* _DESCRIPTION OF THE TASK_
Repeat exactly, and only, the lines of the entries below from the one with "all | 25.0 on all |" through the one with "Three steps failed.", both ends included.
§ §
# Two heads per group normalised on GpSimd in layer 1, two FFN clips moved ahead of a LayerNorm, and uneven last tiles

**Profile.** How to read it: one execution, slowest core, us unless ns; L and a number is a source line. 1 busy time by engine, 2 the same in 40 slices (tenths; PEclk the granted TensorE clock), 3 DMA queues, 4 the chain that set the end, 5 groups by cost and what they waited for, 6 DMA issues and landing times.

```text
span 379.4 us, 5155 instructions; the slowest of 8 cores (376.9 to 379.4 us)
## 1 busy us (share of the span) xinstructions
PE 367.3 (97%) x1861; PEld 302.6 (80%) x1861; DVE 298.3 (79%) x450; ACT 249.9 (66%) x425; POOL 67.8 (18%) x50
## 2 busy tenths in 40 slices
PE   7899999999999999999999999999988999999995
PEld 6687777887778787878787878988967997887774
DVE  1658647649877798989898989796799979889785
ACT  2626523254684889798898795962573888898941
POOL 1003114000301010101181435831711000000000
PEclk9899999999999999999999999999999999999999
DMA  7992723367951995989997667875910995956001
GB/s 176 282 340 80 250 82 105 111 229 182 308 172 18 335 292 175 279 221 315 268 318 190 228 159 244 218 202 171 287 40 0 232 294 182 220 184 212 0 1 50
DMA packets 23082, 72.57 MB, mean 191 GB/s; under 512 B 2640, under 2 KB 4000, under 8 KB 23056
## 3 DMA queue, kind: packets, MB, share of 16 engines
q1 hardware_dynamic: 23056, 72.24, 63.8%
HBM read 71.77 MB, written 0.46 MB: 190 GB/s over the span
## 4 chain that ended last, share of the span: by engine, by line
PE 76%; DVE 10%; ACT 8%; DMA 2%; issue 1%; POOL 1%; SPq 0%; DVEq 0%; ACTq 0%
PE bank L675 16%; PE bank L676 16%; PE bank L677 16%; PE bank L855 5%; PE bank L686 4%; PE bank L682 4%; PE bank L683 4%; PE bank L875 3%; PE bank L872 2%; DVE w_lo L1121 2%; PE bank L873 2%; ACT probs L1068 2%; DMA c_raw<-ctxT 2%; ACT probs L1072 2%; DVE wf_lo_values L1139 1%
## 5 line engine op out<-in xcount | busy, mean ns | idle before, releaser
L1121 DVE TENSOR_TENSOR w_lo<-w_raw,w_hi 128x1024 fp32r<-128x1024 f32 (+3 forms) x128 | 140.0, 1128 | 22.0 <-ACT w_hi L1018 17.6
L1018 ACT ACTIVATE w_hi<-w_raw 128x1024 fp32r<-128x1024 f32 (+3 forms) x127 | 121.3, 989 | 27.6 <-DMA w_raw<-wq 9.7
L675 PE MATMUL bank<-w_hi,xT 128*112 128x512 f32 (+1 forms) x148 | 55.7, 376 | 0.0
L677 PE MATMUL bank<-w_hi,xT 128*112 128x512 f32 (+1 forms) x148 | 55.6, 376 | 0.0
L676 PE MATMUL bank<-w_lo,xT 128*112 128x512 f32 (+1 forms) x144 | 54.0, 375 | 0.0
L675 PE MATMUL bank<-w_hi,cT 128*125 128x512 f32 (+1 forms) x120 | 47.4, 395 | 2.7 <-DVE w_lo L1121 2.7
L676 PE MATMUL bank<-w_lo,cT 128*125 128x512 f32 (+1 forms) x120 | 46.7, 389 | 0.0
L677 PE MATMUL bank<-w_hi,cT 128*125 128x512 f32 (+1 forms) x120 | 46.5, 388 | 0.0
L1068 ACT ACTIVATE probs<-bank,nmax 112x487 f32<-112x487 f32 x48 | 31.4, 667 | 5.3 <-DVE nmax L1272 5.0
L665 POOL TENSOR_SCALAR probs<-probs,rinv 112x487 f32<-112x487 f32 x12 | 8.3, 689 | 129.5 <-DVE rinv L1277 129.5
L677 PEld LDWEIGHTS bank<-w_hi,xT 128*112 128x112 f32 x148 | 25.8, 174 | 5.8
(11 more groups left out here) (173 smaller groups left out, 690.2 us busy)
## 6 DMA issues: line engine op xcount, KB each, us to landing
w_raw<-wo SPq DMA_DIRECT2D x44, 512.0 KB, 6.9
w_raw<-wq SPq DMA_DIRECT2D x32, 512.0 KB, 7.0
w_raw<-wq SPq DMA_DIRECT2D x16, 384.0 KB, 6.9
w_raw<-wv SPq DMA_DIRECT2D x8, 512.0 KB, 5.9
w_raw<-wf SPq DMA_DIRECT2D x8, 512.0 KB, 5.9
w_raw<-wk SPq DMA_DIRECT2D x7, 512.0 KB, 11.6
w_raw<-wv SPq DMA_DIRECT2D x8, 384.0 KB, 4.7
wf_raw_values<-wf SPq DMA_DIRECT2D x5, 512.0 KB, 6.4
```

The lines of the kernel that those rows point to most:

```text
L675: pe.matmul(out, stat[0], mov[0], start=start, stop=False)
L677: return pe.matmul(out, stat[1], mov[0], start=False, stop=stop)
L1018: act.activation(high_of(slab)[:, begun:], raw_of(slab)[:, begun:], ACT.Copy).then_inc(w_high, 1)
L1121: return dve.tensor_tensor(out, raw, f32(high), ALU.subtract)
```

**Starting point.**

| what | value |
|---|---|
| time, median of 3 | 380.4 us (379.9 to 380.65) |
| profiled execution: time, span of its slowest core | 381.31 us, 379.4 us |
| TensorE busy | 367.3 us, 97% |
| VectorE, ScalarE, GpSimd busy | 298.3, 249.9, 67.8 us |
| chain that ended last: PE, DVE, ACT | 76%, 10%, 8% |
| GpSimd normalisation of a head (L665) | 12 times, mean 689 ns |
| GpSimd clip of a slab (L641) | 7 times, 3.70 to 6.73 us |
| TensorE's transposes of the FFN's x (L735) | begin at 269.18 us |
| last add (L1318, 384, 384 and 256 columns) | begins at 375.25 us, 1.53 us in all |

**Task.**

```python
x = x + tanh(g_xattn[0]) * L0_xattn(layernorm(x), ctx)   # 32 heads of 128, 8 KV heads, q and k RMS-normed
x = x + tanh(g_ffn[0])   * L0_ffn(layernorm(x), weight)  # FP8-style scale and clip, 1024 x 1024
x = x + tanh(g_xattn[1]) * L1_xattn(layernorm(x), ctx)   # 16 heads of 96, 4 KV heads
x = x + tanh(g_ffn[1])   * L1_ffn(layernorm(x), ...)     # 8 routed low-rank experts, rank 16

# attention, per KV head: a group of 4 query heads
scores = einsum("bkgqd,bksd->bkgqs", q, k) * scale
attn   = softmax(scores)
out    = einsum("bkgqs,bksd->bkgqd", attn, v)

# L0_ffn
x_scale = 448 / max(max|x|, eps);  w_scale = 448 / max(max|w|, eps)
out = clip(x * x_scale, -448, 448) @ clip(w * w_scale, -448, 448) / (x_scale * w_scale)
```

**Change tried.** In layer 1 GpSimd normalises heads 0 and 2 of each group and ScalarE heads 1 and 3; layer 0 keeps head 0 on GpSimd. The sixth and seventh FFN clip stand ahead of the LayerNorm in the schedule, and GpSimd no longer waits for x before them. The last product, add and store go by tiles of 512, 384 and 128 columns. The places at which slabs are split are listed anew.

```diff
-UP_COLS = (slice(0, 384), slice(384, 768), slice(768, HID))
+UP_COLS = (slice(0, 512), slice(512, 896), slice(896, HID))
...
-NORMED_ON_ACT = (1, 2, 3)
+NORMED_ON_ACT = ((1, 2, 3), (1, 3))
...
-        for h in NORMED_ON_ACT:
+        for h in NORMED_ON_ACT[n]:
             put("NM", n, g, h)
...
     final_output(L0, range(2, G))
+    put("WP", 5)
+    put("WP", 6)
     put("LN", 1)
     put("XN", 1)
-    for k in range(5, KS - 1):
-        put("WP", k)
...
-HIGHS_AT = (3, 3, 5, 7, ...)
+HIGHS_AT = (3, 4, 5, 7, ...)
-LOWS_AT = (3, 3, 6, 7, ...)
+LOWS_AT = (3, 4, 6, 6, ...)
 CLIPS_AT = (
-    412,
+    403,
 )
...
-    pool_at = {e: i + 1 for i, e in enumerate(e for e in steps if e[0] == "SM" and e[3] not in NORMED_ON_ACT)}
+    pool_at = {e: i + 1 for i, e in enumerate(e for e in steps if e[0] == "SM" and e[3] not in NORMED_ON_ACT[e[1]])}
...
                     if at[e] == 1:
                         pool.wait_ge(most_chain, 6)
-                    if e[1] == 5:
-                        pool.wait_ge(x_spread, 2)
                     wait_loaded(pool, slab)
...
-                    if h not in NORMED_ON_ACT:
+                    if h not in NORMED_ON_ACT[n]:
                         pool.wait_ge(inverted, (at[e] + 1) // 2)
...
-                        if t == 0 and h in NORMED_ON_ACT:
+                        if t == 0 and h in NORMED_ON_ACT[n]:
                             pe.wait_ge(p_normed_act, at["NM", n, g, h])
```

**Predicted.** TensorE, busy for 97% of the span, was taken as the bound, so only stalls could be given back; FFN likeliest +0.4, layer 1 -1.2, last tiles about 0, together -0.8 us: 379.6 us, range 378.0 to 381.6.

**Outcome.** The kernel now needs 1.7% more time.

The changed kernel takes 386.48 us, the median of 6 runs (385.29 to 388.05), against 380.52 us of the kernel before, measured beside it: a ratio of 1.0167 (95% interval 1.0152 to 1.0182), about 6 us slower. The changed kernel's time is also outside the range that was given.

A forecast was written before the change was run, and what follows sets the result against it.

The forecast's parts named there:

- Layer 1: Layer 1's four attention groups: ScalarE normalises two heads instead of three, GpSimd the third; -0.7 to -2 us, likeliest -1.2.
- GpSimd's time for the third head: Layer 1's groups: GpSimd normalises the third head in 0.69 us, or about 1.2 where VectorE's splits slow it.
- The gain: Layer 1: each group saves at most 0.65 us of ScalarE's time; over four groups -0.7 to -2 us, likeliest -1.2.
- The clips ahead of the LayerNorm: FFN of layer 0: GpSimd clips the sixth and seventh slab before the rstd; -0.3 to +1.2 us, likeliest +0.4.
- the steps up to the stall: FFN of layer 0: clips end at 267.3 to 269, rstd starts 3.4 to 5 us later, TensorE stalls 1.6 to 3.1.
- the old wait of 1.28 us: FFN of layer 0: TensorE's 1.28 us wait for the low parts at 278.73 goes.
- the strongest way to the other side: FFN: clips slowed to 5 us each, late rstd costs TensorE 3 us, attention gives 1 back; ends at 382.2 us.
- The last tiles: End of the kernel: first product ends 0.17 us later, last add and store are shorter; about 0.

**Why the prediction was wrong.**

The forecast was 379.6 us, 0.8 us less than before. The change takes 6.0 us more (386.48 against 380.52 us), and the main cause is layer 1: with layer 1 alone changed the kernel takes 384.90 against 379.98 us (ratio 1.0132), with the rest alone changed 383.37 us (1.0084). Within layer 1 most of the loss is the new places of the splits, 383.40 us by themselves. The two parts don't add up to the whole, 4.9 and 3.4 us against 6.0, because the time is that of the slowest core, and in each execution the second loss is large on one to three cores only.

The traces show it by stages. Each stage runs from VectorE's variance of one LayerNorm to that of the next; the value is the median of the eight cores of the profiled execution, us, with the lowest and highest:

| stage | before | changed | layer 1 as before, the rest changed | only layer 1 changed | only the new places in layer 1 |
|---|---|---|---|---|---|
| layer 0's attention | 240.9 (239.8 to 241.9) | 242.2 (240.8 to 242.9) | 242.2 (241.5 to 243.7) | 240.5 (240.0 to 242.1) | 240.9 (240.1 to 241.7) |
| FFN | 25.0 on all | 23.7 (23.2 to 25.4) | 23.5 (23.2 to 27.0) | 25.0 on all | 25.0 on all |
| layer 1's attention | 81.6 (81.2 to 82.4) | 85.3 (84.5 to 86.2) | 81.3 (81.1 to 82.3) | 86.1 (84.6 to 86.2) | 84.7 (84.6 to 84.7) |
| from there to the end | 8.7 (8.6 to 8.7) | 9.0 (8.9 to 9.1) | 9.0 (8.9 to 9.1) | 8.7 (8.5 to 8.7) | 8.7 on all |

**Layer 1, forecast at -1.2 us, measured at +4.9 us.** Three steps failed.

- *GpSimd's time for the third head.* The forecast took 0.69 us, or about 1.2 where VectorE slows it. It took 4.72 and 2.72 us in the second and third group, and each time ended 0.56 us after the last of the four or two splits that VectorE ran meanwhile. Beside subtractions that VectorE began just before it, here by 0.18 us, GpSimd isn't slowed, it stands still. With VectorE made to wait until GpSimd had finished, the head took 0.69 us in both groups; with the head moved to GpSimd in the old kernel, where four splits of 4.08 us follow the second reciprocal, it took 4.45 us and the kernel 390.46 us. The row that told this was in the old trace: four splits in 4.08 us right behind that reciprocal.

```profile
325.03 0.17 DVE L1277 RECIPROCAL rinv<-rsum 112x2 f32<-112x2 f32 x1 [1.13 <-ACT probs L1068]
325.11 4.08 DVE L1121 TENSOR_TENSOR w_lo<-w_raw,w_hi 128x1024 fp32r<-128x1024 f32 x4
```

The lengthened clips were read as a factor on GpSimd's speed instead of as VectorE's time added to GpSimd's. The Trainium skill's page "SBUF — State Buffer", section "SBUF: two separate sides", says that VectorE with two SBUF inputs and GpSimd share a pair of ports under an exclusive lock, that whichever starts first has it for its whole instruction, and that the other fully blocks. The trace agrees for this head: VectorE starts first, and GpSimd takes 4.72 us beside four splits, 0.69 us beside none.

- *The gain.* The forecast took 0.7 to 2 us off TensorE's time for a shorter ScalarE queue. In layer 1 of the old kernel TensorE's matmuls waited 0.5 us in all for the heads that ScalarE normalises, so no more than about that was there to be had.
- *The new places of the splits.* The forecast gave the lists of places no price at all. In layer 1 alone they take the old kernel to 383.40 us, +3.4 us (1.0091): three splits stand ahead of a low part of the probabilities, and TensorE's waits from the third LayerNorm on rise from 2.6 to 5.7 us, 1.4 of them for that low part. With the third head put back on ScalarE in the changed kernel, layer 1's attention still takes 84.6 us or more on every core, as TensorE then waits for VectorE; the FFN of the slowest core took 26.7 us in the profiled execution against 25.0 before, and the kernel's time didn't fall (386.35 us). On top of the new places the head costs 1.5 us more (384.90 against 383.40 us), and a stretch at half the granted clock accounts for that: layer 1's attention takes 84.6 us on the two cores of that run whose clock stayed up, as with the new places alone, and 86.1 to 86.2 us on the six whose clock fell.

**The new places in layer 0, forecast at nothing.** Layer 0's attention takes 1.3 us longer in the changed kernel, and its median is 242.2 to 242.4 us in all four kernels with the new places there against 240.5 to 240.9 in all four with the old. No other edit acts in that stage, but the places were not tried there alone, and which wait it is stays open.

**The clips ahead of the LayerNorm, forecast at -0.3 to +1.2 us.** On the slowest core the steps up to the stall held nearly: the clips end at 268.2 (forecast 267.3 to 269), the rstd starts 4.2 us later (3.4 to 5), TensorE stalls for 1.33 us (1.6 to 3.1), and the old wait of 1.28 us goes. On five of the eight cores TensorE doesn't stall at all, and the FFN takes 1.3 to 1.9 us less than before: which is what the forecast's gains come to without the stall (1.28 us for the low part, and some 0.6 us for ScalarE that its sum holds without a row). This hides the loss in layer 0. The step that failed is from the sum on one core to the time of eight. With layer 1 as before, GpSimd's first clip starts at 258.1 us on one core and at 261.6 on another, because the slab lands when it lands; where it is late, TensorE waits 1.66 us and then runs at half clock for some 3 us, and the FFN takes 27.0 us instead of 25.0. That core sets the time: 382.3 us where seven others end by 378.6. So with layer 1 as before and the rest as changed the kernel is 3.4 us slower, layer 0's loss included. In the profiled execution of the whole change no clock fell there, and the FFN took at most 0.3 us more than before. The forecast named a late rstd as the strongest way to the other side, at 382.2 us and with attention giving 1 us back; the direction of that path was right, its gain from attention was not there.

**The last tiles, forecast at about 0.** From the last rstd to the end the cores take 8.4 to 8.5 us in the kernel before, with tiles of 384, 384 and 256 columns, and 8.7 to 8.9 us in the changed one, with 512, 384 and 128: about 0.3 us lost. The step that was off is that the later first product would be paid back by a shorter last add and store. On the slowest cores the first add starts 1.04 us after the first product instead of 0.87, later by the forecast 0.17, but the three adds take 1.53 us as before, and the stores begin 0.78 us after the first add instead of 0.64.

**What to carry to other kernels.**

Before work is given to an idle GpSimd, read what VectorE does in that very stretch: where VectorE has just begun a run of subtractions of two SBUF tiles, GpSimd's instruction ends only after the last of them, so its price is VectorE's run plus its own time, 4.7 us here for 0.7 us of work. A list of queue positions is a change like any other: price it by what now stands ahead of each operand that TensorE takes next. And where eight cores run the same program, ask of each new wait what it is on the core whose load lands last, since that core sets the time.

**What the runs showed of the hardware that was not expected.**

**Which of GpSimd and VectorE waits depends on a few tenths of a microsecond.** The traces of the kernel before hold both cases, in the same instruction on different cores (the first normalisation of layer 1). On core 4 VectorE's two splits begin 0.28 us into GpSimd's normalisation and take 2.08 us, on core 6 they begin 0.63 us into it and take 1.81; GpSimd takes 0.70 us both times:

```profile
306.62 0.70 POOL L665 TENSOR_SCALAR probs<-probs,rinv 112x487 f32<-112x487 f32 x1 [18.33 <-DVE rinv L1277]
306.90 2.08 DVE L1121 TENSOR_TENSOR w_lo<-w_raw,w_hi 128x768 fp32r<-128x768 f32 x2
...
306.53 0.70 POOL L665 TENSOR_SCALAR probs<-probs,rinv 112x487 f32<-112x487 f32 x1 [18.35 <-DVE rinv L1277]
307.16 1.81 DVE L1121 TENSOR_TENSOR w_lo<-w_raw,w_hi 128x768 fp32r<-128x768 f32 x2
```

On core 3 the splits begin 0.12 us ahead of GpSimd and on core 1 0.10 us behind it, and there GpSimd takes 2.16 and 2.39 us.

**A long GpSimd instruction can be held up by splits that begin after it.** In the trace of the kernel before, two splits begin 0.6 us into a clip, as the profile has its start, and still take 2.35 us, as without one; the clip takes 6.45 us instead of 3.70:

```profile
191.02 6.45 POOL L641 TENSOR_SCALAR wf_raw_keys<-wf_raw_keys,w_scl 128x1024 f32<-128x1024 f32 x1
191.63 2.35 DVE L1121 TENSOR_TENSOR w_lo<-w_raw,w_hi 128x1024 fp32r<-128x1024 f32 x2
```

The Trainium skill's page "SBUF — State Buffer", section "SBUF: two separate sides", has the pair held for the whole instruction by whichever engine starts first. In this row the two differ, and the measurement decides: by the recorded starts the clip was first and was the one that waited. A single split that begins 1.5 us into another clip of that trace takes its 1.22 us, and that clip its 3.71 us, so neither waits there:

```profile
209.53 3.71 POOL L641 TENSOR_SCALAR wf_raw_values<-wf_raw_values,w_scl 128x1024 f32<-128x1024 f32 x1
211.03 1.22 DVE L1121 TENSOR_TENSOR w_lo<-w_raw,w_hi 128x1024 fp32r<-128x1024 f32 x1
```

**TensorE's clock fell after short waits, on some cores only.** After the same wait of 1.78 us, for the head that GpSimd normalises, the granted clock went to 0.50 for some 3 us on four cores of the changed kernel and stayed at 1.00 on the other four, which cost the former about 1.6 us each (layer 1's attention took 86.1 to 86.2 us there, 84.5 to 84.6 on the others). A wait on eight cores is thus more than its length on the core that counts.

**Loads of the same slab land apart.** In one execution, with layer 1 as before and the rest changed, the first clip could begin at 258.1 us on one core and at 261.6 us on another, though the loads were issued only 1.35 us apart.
§ §
* _SOLVED PROBLEM_
| FFN | 25.0 on all | 23.7 (23.2 to 25.4) | 23.5 (23.2 to 27.0) | 25.0 on all | 25.0 on all |
| layer 1's attention | 81.6 (81.2 to 82.4) | 85.3 (84.5 to 86.2) | 81.3 (81.1 to 82.3) | 86.1 (84.6 to 86.2) | 84.7 (84.6 to 84.7) |
| from there to the end | 8.7 (8.6 to 8.7) | 9.0 (8.9 to 9.1) | 9.0 (8.9 to 9.1) | 8.7 (8.5 to 8.7) | 8.7 on all |

**Layer 1, forecast at -1.2 us, measured at +4.9 us.** Three steps failed.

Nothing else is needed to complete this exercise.